Collection entries:
────────────────────

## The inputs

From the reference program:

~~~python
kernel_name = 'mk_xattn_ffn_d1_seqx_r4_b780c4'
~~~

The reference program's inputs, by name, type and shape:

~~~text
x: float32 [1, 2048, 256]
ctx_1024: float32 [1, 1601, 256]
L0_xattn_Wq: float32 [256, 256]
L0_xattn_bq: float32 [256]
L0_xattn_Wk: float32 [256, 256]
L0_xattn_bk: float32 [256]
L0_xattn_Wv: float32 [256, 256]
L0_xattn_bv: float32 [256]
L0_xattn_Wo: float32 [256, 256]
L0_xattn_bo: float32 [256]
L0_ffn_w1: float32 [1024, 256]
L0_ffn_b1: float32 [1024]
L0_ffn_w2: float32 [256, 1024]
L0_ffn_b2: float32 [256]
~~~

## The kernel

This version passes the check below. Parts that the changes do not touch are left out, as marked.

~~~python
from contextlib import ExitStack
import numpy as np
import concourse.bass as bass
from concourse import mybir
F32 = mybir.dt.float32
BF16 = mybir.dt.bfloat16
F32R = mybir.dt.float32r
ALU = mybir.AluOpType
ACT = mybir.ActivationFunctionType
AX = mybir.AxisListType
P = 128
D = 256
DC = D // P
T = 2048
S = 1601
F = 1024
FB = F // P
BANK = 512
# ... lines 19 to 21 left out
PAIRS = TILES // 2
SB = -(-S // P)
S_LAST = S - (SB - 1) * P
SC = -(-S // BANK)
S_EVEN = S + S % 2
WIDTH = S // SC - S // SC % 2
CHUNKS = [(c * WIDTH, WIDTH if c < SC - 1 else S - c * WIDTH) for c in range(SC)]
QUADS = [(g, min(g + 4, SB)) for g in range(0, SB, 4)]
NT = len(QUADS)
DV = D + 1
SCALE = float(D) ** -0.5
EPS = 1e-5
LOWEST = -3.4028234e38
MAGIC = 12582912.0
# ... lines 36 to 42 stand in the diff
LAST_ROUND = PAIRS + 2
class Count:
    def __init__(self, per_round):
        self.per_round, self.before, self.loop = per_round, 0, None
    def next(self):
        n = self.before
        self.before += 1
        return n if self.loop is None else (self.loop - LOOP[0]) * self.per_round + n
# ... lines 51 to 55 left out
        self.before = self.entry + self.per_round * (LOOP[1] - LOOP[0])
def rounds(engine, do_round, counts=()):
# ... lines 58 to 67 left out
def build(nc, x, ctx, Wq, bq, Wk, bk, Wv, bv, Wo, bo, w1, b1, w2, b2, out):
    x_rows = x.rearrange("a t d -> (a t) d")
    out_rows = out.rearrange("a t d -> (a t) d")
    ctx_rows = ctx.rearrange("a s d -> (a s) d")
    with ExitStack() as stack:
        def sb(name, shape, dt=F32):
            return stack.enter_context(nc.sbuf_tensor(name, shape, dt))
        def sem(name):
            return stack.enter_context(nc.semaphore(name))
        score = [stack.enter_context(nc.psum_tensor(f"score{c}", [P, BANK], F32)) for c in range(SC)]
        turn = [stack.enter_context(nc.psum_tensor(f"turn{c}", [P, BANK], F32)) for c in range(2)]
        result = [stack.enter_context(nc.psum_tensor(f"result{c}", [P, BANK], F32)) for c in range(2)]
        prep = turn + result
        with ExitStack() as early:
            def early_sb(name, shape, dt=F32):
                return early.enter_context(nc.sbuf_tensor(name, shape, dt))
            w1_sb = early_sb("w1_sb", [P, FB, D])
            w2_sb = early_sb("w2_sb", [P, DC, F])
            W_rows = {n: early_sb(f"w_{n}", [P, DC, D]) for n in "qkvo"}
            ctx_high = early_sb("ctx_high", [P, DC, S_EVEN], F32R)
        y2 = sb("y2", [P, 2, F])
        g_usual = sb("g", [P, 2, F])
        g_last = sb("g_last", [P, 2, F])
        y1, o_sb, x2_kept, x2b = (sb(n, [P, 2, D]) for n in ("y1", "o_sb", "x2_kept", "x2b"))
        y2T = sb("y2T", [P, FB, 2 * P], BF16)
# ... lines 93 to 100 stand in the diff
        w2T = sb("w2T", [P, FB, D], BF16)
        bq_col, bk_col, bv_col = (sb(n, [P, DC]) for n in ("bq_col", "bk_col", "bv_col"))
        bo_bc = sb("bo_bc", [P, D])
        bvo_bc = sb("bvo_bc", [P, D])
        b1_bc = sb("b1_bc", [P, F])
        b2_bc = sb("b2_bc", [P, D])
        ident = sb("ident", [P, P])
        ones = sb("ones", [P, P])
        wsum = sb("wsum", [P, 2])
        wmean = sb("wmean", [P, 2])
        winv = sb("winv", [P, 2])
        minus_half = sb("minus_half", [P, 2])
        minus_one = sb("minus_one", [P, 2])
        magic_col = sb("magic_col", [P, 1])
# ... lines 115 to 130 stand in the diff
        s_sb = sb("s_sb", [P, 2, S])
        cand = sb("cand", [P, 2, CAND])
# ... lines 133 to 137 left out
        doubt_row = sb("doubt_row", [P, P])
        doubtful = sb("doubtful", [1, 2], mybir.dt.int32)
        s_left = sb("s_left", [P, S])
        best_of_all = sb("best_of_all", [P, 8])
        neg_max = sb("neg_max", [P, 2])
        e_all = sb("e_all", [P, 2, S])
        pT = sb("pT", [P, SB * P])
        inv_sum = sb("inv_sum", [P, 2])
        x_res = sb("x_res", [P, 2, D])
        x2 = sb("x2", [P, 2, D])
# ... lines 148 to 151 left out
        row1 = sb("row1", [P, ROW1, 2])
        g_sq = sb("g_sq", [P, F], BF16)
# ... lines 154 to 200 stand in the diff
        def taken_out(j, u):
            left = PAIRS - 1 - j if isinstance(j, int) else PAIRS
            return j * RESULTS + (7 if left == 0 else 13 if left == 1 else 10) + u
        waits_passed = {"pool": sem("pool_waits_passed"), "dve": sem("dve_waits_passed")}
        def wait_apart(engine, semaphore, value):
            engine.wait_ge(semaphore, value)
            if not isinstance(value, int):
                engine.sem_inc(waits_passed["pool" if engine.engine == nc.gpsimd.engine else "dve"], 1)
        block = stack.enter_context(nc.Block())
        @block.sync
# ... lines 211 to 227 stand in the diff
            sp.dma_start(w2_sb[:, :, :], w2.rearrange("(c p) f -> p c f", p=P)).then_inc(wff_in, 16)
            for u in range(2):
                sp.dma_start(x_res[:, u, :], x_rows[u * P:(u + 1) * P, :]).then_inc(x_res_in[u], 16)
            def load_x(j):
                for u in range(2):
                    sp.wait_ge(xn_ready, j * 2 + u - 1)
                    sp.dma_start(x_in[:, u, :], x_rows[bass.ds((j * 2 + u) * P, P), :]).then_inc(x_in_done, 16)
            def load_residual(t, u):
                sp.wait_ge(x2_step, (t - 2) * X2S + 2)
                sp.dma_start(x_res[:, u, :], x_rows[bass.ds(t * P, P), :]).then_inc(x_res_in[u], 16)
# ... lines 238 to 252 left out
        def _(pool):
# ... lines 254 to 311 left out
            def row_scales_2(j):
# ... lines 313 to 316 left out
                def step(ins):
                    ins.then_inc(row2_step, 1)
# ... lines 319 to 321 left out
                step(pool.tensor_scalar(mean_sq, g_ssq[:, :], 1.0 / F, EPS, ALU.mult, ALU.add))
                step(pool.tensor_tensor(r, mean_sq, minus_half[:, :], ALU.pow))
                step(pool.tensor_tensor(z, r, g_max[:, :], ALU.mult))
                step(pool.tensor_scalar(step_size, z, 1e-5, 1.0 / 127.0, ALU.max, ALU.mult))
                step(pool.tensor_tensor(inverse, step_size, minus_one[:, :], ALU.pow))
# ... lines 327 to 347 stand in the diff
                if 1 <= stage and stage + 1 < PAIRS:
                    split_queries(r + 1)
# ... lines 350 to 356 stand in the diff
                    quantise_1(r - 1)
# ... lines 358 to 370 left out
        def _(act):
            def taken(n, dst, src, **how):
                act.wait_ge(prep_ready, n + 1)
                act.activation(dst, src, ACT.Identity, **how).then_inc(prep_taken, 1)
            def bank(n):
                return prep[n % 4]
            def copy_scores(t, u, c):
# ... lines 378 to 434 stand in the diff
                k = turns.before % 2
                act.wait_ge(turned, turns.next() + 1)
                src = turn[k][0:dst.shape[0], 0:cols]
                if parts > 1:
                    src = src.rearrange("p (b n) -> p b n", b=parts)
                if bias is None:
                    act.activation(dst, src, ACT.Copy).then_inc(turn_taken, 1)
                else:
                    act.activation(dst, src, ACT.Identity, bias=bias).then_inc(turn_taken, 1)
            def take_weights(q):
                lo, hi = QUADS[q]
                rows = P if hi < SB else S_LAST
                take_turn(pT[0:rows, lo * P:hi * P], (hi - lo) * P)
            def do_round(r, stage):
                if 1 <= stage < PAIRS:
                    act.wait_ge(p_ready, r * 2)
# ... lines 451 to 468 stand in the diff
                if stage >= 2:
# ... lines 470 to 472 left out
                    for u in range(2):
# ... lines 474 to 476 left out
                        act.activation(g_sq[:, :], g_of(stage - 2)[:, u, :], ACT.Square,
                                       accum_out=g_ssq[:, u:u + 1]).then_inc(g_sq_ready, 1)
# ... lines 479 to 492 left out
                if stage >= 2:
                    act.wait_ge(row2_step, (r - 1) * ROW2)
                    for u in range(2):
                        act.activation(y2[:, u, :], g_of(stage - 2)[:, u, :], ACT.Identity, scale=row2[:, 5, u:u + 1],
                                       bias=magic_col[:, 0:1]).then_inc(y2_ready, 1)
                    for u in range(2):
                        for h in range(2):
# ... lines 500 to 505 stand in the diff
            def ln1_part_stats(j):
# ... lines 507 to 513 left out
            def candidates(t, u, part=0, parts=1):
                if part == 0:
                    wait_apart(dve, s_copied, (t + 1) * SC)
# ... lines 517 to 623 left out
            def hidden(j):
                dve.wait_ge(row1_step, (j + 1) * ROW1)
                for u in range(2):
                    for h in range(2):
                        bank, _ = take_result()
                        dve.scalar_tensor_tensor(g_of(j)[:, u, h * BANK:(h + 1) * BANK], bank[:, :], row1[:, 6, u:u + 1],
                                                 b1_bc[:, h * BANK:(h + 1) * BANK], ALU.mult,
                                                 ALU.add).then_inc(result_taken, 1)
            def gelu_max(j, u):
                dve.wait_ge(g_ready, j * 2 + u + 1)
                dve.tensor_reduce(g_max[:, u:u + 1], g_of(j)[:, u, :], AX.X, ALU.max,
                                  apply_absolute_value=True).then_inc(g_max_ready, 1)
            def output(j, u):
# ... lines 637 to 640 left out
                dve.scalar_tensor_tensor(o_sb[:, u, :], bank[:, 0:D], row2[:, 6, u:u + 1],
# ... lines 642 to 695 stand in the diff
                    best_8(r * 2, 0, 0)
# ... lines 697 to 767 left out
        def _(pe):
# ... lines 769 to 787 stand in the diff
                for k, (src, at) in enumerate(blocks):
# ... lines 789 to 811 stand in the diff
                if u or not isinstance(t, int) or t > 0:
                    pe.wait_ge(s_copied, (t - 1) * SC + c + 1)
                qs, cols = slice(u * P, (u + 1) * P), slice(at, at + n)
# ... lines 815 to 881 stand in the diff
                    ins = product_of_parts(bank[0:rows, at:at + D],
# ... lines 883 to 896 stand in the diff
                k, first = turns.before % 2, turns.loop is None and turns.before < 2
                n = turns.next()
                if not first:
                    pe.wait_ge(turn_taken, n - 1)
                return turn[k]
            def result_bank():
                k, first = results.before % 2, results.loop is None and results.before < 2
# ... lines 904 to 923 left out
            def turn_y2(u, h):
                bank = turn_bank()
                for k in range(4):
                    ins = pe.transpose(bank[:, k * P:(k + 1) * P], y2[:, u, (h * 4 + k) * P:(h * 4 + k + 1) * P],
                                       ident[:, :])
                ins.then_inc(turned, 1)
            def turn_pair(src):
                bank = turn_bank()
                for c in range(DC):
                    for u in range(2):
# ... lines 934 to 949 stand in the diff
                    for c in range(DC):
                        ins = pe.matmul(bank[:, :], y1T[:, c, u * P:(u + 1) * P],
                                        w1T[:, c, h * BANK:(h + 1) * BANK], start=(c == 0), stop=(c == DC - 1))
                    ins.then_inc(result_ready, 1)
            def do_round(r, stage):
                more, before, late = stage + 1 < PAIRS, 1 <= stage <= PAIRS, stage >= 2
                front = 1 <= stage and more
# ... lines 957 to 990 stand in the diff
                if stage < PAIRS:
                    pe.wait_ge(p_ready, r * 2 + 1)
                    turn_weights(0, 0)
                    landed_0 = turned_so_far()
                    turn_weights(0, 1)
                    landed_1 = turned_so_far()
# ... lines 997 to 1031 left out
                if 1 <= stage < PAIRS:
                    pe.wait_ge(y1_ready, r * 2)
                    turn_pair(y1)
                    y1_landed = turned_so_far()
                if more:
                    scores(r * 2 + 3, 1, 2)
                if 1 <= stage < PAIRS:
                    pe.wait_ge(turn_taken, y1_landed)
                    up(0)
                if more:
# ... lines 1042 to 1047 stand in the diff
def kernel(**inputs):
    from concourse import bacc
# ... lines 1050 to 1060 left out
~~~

────────────────────

Try it
Each line of the data that contains "QUADS" belongs in the answer.

Answer section
QUADS = [(g, min(g + 4, SB)) for g in range(0, SB, 4)]
NT = len(QUADS)
                lo, hi = QUADS[q]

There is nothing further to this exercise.